JiangxiDad on July 10, 2009 at 2:26 PM

That’s what kills me about Noonan. I enjoy her writing style, but she’s become the poster-girl for blue-blood republican elite-think. She cut Obama all kinds of slack. I’s still waiting for her to own up that she was wrong for that.

pugwriter on July 10, 2009 at 2:35 PM

Instead of $ 5.00 per month, why not 5 cents per article? Payable through Paypal. At that rate once you sign up its invisible and “almost free.” It would take some work to set up the system but once it’s up and running you could get a hundred times as many people willing to pay a la carte then per month. But, perhaps it’s better their way. At least we know it will fail.

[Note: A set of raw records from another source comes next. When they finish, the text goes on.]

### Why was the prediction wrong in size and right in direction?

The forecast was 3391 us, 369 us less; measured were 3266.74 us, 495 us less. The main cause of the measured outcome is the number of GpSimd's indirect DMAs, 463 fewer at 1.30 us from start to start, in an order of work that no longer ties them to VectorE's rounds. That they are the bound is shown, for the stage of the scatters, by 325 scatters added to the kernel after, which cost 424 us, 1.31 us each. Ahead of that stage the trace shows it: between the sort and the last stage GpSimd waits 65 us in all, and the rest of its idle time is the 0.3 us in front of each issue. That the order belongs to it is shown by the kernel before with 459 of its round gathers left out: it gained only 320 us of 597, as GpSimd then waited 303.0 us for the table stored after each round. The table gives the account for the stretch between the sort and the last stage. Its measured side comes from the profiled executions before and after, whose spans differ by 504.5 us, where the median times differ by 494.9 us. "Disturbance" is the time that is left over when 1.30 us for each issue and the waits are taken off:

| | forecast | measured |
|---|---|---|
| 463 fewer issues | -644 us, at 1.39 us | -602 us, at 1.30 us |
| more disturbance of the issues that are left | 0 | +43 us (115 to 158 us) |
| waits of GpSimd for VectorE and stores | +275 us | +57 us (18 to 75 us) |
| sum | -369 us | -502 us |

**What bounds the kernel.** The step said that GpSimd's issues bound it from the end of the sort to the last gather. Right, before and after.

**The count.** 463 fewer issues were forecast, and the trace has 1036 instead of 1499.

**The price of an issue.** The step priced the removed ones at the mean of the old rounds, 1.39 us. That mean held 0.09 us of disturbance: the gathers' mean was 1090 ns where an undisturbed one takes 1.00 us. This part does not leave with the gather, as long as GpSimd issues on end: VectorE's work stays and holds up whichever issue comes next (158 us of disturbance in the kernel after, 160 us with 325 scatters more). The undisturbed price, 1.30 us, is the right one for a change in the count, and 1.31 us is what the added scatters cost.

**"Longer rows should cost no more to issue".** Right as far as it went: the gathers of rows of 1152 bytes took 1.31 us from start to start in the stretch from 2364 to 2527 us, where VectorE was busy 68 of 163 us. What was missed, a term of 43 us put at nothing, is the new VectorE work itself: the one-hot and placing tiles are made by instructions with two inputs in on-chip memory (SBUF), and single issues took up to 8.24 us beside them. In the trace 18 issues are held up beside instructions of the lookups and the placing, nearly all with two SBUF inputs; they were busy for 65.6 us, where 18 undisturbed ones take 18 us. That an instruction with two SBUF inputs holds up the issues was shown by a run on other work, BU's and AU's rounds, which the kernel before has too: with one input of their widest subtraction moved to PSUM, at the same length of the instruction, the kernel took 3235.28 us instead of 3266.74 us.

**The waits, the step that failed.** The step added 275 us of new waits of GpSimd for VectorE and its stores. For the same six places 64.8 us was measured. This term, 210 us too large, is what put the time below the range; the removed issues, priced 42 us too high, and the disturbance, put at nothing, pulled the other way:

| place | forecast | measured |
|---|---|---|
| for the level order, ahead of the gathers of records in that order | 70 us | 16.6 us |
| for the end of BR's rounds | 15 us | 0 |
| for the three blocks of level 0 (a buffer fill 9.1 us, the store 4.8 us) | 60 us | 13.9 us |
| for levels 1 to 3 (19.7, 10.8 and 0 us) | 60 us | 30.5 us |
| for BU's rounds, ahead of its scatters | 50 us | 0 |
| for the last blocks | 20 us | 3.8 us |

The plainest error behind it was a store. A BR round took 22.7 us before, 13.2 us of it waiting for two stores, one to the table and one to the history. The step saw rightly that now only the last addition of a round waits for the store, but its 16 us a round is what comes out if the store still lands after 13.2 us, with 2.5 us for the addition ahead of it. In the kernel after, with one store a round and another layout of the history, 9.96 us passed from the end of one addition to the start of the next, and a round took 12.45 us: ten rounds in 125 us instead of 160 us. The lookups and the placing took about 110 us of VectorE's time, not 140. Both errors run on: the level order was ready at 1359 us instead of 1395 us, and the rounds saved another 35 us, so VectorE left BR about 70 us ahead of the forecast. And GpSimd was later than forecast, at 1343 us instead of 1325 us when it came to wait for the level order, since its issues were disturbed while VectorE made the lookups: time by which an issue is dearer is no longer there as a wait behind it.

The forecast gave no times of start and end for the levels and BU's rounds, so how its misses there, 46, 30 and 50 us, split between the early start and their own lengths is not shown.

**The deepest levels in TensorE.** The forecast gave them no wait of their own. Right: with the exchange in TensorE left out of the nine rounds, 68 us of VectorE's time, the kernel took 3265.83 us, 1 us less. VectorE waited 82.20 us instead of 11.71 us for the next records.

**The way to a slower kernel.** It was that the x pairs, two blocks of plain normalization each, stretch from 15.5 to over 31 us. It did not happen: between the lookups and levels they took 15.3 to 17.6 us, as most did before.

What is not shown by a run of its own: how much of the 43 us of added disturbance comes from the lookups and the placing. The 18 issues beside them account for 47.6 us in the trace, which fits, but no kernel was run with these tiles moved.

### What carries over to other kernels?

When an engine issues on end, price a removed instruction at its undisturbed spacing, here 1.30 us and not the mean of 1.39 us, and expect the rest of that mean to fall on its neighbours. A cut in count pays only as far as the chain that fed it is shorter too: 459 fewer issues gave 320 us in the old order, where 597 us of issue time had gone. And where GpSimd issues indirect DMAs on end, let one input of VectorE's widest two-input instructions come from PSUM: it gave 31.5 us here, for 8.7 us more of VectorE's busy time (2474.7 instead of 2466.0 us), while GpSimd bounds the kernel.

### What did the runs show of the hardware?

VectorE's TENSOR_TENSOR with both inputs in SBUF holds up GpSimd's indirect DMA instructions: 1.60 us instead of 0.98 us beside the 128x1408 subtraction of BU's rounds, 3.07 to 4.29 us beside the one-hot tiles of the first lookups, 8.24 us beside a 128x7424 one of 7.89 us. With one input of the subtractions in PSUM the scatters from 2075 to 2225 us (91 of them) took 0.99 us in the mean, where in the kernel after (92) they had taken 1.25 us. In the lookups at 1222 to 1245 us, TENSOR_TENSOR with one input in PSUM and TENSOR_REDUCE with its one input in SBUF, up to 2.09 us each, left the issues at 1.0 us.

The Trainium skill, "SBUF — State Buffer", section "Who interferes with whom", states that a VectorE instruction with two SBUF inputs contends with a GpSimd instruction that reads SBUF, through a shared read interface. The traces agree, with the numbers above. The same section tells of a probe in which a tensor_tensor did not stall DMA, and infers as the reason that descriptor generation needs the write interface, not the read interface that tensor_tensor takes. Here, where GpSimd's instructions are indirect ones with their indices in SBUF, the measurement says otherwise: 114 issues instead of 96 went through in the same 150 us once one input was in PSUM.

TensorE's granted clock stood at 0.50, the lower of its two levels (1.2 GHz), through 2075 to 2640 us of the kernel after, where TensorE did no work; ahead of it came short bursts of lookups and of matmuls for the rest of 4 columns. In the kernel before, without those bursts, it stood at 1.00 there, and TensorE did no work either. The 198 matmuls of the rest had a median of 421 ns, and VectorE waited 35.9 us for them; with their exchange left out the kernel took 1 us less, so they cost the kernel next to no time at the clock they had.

Fred 2 on July 10, 2009 at 2:36 PM

she looks like her snatch smells like rotten fish.

moonbatkiller on July 10, 2009 at 2:38 PM

I think we all know the alternative to the Slimes would be the Onion. Great stories and far more honest.

The Onion – America’s Finest News Source!

greasywrench on July 10, 2009 at 2:40 PM

I applaud this move by the NYT; anything that limits the poisonous exposure of Krugman, Rich, Brookes, Friedman, Dowd and her broomstick, is a plus in my book.

elduende on July 10, 2009 at 1:37 PM

Here here!
+100

Each and every one of those names is cringeworthy!

VibrioCocci on July 10, 2009 at 2:40 PM

Ask and you shall receive.

Loxodonta on July 10, 2009 at 1:55 PM

Perfect! You are a genius.

VibrioCocci on July 10, 2009 at 2:41 PM

How many people actually READ the New York Times anyway?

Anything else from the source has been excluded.